**ASSIGNMENT**
The number of lines containing the word "payload" is all you should give; count them in the records below.

--- PROVIDED ENTRIES Enclosed Below ---

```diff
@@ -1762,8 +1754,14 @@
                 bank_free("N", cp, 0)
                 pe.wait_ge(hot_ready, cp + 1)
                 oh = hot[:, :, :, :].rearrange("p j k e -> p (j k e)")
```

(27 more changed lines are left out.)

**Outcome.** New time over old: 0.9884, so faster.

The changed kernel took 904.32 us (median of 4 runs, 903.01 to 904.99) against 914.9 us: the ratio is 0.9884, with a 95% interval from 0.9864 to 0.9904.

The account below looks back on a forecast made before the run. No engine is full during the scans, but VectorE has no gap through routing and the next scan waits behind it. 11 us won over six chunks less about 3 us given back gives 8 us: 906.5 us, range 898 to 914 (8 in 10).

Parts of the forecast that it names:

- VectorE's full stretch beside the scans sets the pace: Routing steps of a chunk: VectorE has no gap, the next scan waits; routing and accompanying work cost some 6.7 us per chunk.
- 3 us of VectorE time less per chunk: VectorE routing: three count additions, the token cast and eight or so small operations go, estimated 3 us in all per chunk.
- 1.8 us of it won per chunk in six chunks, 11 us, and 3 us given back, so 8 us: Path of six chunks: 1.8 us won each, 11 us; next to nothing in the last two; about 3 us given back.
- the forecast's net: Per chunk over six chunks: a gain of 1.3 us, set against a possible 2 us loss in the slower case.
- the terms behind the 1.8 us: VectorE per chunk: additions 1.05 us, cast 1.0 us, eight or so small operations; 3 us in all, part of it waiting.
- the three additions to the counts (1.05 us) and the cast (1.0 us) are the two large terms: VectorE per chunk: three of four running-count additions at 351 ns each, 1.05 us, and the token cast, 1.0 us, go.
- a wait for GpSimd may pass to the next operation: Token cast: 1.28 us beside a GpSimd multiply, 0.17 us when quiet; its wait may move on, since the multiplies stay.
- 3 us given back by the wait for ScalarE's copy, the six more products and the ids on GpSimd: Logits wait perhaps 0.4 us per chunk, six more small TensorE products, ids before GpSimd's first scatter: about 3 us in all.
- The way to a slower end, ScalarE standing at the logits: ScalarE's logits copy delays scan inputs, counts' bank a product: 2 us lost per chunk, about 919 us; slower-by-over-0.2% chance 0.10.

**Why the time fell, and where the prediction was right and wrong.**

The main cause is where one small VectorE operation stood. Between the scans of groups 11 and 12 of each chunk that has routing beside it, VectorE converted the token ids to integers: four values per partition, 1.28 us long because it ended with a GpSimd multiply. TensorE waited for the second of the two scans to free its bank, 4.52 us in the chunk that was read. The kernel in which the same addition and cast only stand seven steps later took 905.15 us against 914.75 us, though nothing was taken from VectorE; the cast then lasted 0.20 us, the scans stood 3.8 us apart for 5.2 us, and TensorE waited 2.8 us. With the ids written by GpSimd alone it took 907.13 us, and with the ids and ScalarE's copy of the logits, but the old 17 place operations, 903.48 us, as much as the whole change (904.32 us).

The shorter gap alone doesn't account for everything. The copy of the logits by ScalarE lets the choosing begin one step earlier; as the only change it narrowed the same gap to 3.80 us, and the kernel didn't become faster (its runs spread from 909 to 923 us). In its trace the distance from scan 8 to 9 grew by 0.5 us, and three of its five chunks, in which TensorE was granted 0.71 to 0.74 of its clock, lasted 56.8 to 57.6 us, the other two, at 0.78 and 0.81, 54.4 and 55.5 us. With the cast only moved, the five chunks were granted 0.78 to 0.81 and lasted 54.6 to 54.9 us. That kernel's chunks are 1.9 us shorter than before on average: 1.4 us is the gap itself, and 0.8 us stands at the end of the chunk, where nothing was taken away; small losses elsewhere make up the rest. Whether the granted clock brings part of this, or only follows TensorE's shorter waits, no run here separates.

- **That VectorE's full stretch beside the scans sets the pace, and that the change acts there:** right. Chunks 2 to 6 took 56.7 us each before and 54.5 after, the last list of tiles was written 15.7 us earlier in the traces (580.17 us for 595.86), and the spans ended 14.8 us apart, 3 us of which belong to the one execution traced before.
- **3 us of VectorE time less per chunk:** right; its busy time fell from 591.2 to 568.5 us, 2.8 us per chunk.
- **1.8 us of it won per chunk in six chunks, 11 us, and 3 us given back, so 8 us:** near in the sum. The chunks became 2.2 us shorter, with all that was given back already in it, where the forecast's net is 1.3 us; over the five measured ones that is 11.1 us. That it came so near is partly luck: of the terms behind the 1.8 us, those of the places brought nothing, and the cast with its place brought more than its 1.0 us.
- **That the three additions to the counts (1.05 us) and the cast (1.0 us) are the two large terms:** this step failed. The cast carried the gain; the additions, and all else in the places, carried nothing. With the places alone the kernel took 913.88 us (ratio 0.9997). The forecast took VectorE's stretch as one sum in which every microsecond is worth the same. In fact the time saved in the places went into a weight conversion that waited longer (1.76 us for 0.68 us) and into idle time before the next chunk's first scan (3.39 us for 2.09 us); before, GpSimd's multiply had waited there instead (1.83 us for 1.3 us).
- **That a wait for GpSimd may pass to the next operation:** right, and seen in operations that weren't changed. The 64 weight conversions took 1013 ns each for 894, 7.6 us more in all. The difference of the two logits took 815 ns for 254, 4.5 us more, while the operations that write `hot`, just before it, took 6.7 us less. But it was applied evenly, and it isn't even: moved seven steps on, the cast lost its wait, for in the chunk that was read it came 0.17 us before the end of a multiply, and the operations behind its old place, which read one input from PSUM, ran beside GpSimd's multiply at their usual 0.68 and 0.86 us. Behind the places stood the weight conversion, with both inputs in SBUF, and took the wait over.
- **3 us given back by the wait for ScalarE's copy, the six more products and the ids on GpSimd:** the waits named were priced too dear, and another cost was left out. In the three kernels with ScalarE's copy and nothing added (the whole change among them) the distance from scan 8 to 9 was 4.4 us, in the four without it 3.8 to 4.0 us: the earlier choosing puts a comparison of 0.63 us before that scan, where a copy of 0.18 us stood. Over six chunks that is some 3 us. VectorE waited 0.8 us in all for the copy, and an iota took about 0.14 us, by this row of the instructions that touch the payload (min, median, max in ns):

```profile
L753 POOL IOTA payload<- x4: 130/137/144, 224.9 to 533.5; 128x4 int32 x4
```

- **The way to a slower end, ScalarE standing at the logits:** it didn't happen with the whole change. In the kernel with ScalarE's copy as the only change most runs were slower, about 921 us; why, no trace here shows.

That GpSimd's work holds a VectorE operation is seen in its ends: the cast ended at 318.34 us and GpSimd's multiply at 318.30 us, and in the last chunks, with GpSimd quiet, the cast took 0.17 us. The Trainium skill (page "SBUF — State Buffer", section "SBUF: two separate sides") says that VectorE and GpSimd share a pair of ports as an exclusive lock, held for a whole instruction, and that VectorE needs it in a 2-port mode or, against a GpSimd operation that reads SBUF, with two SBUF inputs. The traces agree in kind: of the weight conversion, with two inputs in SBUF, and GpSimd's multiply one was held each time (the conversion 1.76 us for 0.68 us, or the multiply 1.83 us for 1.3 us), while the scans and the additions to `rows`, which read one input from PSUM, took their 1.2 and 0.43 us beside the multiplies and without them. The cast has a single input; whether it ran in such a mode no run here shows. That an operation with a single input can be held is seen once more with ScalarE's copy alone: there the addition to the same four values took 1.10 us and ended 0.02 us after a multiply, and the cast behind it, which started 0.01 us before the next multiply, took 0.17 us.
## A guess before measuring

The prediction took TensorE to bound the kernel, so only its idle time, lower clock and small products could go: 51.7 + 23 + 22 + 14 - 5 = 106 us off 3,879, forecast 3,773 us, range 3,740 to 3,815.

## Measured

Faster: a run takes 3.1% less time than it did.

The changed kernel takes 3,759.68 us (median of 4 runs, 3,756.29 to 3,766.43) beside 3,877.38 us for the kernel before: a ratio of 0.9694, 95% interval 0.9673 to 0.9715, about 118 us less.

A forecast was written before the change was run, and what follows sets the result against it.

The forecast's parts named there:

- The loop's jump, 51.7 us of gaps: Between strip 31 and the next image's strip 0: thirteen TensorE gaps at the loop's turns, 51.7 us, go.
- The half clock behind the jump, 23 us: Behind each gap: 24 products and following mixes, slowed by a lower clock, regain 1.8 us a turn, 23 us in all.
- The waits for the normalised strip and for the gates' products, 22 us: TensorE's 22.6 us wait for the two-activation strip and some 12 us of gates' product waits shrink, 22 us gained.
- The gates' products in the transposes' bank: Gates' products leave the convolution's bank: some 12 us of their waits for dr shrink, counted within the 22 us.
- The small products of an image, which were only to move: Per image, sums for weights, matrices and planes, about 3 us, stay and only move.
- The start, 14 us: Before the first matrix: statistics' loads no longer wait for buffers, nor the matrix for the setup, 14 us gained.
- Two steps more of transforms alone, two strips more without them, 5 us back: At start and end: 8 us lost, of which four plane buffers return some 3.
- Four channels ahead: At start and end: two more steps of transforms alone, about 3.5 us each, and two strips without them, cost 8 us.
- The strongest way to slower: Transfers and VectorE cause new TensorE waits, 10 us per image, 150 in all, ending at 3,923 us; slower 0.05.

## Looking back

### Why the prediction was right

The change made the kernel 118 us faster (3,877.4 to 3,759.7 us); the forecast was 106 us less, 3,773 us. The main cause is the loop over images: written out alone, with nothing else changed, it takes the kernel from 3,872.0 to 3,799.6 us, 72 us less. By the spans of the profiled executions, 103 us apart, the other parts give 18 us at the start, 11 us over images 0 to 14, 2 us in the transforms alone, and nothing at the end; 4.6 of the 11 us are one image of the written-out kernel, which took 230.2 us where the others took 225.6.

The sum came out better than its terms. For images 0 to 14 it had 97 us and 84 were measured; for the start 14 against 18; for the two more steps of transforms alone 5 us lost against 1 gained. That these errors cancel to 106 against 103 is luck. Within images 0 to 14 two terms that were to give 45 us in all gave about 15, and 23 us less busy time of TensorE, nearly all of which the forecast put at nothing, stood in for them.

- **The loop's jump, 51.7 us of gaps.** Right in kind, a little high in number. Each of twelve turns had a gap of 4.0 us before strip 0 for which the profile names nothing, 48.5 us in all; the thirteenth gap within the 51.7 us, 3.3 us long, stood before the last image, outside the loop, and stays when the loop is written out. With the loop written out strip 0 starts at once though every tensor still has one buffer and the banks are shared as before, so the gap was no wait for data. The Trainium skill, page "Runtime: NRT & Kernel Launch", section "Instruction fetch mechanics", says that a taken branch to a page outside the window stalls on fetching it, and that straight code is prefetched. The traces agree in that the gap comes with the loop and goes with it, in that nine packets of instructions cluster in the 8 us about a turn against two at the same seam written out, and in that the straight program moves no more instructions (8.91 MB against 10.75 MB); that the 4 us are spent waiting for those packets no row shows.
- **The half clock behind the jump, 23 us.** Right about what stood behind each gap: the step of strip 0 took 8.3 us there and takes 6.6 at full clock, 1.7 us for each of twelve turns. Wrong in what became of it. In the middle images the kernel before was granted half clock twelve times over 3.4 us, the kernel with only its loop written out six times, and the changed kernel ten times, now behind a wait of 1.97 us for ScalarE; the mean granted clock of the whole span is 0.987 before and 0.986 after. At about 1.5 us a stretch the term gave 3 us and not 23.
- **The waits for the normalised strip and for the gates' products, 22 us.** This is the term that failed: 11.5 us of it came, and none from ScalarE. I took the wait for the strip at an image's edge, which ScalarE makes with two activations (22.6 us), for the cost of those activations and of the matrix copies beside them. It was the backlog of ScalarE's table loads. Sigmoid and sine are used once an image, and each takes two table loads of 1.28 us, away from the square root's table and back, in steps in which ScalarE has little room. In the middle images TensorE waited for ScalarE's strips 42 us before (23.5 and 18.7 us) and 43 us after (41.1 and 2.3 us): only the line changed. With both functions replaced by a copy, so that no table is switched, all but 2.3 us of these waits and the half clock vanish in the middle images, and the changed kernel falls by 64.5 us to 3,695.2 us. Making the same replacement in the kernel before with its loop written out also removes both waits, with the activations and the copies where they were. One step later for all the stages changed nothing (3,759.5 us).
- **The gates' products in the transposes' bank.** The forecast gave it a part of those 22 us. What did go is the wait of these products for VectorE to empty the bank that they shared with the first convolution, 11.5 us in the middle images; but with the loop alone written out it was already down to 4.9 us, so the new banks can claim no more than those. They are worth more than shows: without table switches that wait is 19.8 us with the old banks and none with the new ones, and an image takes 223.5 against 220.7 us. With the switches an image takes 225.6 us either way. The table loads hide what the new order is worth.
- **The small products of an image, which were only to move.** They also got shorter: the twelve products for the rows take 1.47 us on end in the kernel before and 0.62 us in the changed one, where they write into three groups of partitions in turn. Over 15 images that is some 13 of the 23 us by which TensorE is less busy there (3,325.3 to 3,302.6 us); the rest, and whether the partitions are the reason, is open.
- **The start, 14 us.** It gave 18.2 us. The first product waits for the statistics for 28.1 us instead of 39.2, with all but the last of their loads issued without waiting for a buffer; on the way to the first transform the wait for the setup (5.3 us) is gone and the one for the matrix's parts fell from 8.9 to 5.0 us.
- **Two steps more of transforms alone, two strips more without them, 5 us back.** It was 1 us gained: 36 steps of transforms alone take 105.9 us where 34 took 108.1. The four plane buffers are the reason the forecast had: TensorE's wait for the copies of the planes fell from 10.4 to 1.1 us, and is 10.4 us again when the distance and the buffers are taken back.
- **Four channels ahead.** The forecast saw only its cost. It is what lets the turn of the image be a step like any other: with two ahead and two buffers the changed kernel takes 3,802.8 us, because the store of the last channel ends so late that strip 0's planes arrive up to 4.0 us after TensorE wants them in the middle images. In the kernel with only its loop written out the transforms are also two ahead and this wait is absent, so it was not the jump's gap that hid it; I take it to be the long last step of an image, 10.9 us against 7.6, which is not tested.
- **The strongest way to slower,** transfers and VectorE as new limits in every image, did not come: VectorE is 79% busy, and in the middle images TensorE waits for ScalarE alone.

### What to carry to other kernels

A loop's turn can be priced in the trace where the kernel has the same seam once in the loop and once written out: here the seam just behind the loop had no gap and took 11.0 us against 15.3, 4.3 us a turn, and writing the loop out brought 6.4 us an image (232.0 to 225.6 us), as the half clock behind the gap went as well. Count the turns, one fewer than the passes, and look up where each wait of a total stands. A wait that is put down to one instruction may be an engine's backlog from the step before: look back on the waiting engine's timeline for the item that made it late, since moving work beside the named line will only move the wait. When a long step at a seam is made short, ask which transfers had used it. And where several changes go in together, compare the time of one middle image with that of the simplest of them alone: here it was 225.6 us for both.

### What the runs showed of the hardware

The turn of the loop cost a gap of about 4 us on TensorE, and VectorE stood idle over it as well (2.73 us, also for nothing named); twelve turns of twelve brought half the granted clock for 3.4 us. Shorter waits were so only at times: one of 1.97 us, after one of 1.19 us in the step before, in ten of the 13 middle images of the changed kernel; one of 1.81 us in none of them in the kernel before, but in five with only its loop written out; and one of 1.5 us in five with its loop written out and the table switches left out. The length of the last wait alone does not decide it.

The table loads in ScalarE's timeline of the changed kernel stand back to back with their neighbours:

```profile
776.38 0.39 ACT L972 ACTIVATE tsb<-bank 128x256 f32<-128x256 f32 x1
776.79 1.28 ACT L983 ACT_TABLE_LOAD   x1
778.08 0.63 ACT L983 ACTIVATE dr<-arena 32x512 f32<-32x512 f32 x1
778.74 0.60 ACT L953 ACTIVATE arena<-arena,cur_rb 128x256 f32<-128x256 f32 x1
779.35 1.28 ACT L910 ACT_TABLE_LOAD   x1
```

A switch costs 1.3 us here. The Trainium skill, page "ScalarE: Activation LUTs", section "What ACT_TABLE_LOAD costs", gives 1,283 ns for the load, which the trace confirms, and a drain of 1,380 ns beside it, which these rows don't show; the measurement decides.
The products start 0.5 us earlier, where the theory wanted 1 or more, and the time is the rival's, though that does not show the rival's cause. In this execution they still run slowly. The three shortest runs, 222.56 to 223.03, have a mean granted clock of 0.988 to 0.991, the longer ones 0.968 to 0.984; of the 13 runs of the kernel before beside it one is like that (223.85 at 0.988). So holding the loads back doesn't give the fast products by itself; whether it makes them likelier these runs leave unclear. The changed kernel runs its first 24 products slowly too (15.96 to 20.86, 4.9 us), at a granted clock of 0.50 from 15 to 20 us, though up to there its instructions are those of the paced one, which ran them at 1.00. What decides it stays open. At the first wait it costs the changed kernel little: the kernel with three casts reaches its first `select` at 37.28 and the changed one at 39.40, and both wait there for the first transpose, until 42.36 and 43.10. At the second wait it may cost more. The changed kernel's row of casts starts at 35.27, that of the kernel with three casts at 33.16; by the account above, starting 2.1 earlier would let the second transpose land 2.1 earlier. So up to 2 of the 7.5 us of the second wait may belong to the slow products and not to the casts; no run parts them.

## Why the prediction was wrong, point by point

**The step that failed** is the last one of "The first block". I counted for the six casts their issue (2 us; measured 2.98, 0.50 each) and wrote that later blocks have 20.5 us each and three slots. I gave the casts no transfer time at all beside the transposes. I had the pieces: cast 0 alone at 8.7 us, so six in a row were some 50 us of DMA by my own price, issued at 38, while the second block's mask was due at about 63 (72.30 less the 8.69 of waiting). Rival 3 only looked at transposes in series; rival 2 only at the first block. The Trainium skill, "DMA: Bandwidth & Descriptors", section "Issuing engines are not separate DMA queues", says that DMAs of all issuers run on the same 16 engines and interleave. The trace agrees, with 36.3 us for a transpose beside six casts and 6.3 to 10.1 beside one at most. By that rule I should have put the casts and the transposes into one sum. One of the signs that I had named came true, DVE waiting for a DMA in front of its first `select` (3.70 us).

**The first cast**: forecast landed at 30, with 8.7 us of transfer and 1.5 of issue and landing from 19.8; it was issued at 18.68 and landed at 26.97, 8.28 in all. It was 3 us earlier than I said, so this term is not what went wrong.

--- End of Enclosed PROVIDED ENTRIES ---

**RESULT BELOW**
2